The good news is that there are new data standardization tools that minimize the risk of incompatibility. The downside is that organizations without reliable data scientists don’t understand that they need to invest in them. They also don’t realize that incompatible formatting is the reason that it takes so long for queries to be processed.

Incomplete data sets

Incomplete data is another common problem that still plagues organizations in 2019. There is an infinite number of possible reasons that an organization’s data may not be complete. These include:

  • Overly relying on human input. The people that were inputting the data may have failed to provide all necessary elements. In many cases, you can control for this by having form controls that require all fields to be submitted. The problem is that some data might need to be manually inputted. It may not be possible for existing data quality analytics tools to recognize that certain text fields are incomplete. Machine learning should make this easier in the future, but they will probably still be some problems that need to be purged during manual data audits.
  • Data sets may also be incomplete if data is compromised due to technical problems. These issues can stem from malware, incomplete system upgrades or server crashes. Sometimes previous versions of the data can be restored by accessing data archives. Unfortunately, it may not be possible to restore older versions of data without erasing new ones, unless you make sure that the newest copies are backed up first on a new server.
  • This is another data quality problem that human error may be responsible for. Network administrators might have been trying to access certain data sets and unwittingly deleted them or modified them beyond repair.

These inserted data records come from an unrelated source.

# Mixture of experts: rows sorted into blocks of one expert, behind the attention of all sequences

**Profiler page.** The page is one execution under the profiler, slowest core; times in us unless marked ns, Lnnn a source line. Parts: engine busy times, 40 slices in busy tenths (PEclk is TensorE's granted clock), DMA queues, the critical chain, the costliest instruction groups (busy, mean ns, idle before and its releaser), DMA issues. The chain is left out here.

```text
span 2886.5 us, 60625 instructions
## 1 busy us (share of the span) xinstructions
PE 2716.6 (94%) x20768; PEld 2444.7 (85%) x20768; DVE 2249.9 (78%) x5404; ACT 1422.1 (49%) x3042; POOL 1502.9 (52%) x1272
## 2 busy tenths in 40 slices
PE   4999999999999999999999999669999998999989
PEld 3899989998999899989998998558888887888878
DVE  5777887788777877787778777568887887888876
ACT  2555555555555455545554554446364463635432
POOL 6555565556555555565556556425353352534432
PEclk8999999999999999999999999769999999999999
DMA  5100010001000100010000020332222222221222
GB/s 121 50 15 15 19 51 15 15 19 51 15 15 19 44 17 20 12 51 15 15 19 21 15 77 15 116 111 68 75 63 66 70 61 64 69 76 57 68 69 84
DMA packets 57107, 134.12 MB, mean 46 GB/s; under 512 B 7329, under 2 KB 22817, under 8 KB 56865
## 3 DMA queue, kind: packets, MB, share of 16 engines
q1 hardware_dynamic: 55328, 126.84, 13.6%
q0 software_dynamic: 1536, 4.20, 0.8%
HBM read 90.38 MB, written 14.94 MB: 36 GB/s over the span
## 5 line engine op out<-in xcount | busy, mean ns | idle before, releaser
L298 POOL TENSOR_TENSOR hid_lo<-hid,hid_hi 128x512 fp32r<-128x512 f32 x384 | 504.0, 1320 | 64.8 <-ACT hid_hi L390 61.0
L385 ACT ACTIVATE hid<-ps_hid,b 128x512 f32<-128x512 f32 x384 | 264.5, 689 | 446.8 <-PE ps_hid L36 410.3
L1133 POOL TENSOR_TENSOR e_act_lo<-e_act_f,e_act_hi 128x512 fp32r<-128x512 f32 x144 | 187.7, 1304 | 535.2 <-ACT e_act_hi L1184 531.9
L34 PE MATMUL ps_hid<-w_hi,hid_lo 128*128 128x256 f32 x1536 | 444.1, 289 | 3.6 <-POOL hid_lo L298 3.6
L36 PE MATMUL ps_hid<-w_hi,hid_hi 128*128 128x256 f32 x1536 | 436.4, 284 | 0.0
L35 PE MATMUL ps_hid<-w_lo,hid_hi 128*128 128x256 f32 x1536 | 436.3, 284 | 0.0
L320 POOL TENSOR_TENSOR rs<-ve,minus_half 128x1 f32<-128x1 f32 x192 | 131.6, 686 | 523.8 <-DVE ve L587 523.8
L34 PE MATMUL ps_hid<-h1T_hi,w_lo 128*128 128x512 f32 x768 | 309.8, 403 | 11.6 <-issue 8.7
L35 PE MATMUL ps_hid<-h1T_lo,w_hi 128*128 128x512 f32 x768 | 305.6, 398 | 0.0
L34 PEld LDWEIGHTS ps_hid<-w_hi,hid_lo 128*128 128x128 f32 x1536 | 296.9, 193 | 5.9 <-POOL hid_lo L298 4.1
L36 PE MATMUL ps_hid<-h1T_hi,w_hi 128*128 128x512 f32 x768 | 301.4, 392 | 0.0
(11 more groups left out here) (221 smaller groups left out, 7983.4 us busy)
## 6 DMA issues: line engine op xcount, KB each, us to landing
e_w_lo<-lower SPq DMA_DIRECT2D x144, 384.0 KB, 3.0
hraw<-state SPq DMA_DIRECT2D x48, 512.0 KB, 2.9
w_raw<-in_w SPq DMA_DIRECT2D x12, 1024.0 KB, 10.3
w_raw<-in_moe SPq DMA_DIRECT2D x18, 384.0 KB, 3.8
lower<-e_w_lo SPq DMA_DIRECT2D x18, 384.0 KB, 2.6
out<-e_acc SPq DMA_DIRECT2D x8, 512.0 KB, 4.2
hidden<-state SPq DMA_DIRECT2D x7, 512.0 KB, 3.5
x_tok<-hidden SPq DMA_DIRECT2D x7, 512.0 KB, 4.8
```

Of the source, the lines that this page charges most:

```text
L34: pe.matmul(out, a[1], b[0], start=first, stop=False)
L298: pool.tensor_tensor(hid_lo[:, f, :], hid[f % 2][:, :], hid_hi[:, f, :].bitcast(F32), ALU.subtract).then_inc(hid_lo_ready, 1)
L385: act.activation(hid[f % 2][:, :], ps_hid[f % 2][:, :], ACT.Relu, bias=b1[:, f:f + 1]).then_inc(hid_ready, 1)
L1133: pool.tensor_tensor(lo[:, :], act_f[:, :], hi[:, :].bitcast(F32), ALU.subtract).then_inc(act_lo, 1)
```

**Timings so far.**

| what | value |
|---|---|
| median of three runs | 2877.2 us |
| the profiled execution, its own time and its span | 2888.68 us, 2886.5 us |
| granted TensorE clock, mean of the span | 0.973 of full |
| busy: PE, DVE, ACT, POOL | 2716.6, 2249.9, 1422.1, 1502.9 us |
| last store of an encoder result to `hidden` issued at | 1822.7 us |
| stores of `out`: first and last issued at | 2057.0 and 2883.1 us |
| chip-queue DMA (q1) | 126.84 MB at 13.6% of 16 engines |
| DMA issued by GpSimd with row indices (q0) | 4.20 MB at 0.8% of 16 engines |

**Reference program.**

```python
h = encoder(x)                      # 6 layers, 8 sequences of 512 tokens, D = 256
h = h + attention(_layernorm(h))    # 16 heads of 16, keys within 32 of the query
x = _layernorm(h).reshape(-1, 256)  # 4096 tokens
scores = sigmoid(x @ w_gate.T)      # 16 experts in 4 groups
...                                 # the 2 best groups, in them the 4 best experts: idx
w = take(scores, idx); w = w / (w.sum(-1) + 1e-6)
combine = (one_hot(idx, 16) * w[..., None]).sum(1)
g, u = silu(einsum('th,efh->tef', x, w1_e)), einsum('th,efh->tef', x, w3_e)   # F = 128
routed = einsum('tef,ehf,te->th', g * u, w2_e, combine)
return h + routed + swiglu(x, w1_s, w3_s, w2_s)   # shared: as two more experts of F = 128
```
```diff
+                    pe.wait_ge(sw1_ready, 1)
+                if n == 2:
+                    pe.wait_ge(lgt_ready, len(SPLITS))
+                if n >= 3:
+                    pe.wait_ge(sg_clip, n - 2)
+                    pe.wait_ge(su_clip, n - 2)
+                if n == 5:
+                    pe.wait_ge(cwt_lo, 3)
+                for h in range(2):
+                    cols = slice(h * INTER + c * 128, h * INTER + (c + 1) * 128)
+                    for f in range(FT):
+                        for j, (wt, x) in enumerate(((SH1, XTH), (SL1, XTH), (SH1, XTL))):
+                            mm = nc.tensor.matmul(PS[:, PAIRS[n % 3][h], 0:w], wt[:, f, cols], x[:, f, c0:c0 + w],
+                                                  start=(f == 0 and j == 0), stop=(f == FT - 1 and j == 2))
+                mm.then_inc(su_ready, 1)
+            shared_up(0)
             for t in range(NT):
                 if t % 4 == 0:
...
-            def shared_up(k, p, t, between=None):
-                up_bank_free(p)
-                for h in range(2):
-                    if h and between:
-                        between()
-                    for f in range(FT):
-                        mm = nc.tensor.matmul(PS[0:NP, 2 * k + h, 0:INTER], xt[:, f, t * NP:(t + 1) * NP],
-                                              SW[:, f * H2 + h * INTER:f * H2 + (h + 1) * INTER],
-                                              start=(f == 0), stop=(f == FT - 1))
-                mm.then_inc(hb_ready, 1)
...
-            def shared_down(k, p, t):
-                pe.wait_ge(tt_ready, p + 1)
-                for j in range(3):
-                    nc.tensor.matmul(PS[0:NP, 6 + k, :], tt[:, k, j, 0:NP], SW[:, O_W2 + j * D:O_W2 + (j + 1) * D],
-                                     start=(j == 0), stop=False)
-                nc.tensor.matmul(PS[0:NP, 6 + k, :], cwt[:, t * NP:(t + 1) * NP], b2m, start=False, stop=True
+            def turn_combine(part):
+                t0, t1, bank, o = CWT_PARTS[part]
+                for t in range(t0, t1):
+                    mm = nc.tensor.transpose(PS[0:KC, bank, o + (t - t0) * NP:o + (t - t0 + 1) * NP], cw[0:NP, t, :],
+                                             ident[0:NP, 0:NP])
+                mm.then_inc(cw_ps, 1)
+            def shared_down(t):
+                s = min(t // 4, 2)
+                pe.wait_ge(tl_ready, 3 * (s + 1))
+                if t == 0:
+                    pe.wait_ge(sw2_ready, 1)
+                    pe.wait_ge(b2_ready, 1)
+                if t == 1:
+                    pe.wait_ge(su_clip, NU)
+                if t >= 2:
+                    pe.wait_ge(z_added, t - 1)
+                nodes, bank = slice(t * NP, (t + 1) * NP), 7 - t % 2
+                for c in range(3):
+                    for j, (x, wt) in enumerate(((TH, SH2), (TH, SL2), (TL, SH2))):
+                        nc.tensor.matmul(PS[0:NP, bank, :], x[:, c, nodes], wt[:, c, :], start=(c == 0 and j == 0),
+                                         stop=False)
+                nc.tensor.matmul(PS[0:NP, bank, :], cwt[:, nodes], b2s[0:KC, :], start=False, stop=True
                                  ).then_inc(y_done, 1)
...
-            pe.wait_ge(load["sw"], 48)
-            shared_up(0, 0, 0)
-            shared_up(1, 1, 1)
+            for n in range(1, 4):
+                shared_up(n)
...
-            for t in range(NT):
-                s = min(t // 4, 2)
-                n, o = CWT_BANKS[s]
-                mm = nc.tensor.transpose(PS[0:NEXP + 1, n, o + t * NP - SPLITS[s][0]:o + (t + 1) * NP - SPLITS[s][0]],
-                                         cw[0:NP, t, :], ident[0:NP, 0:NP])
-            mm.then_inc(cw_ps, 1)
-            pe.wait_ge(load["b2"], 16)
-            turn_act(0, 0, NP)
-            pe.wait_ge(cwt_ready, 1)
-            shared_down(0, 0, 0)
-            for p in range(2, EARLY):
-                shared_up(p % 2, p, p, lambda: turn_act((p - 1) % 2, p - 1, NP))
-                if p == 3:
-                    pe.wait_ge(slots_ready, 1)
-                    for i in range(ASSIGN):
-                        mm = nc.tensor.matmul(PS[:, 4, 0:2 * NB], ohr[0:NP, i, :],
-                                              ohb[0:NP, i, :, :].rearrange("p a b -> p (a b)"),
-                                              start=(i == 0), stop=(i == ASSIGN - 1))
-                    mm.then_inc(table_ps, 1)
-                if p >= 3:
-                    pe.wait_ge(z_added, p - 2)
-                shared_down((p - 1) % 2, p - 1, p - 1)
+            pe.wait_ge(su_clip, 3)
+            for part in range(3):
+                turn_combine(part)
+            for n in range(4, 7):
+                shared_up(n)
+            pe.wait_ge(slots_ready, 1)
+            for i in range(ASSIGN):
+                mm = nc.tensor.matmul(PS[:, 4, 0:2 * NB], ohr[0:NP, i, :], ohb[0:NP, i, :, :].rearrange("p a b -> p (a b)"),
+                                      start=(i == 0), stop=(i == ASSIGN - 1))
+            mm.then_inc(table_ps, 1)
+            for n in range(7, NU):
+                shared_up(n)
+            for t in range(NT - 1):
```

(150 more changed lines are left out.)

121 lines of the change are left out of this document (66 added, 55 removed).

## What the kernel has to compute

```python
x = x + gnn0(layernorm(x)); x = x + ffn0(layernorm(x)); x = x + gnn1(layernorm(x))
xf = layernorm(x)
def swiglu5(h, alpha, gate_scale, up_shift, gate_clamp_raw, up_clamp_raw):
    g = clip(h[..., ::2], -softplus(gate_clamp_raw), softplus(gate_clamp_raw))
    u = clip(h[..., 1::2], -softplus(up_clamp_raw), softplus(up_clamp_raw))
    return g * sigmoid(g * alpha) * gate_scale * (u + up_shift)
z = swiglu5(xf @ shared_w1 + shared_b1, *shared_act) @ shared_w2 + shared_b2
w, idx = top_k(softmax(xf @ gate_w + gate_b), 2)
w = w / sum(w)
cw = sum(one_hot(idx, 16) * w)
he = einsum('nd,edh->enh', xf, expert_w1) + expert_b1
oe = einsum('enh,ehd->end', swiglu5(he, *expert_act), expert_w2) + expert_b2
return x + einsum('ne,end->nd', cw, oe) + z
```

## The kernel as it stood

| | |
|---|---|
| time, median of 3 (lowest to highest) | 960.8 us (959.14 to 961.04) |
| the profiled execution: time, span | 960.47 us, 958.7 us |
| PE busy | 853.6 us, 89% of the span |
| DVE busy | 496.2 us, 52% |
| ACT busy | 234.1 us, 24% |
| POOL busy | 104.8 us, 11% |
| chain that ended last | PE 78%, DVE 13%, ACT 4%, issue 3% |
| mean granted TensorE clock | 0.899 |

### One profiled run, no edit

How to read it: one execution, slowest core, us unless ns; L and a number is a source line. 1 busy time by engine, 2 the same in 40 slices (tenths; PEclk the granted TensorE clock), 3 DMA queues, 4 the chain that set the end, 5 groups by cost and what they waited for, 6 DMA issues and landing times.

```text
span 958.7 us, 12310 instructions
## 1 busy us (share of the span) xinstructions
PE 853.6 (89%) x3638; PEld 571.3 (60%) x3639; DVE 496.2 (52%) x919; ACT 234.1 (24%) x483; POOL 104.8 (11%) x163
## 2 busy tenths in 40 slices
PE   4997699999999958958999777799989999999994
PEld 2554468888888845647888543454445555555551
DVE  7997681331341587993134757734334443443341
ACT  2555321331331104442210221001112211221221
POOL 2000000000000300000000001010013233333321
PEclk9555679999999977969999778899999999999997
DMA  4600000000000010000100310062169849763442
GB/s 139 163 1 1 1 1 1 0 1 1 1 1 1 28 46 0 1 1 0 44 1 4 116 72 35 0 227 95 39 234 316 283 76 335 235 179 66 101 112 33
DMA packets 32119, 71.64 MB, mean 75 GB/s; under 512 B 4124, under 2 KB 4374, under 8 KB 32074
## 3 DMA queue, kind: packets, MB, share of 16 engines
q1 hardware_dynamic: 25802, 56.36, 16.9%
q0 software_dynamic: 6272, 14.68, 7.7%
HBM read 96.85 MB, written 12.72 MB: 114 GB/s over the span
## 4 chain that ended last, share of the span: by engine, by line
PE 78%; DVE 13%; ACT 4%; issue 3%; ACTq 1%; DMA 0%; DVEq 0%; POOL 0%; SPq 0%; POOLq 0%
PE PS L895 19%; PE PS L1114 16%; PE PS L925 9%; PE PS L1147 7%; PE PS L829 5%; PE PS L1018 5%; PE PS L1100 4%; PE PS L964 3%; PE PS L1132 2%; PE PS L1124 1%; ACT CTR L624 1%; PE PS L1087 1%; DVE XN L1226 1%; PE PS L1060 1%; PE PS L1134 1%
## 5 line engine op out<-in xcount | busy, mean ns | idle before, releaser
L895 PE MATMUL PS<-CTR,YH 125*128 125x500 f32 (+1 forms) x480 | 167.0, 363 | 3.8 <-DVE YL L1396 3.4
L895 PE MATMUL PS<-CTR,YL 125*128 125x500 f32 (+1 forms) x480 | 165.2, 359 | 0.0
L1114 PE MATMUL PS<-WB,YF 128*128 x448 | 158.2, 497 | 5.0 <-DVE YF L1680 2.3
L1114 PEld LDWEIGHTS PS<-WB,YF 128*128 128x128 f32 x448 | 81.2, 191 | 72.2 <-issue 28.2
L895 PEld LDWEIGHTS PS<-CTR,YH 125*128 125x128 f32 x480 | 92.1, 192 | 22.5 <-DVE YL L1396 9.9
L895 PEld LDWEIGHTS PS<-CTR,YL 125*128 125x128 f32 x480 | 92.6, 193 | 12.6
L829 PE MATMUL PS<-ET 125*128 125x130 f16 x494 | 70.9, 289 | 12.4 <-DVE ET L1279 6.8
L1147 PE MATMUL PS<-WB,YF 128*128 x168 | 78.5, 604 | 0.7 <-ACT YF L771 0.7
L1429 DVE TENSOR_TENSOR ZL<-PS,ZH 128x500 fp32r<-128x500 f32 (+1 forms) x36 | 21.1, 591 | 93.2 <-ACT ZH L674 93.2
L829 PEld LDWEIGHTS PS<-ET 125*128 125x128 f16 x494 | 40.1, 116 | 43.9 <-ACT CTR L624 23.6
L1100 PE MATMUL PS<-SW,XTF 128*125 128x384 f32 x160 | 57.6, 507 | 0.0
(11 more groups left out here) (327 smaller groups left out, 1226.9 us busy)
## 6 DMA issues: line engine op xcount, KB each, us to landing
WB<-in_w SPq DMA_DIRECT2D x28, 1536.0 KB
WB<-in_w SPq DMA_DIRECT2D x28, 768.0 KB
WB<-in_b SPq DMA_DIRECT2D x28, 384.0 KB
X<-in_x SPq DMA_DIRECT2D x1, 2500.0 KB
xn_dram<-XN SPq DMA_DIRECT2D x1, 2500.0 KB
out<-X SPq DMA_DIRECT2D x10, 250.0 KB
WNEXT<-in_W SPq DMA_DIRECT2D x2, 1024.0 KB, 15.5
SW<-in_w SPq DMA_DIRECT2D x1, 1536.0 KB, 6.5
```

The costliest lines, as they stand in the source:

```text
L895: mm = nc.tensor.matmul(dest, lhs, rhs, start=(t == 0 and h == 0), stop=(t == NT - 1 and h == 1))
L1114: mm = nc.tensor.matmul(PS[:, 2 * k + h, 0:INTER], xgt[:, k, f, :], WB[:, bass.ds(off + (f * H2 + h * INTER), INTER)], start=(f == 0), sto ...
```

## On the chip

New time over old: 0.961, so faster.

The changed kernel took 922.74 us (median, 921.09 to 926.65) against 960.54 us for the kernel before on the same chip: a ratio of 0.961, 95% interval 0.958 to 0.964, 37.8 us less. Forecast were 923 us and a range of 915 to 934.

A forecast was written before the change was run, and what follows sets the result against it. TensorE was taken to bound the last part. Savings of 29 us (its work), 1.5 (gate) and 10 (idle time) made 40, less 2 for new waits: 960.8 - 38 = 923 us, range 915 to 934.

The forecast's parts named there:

Some of these problems might be addressed by ensuring that it is properly backed up. Data validation is another important measure that should be taken to minimize the risk of incomplete data sets.

Data obsolescence

Data obsolescence is another common problem that doesn’t receive nearly as much attention as it warrants. This type of data is often overlooked because it is actually 100% accurate (or at least it was at the time that it was first stored). The problem is that the data no longer serves a purpose and should be purged from the system.

This may occur when companies have records of clients that they are no longer working with. It might also occur when data was accurately inputted at the time, but important details have since changed.

This is another problem that needs to be diagnosed during data audits. This is something that data scientists need to work with other professionals to do, because they might not have any way of knowing whether certain data is not accurate anymore. They will need to set an expected lifetime for all datasets and make sure that they are updated after that lapses.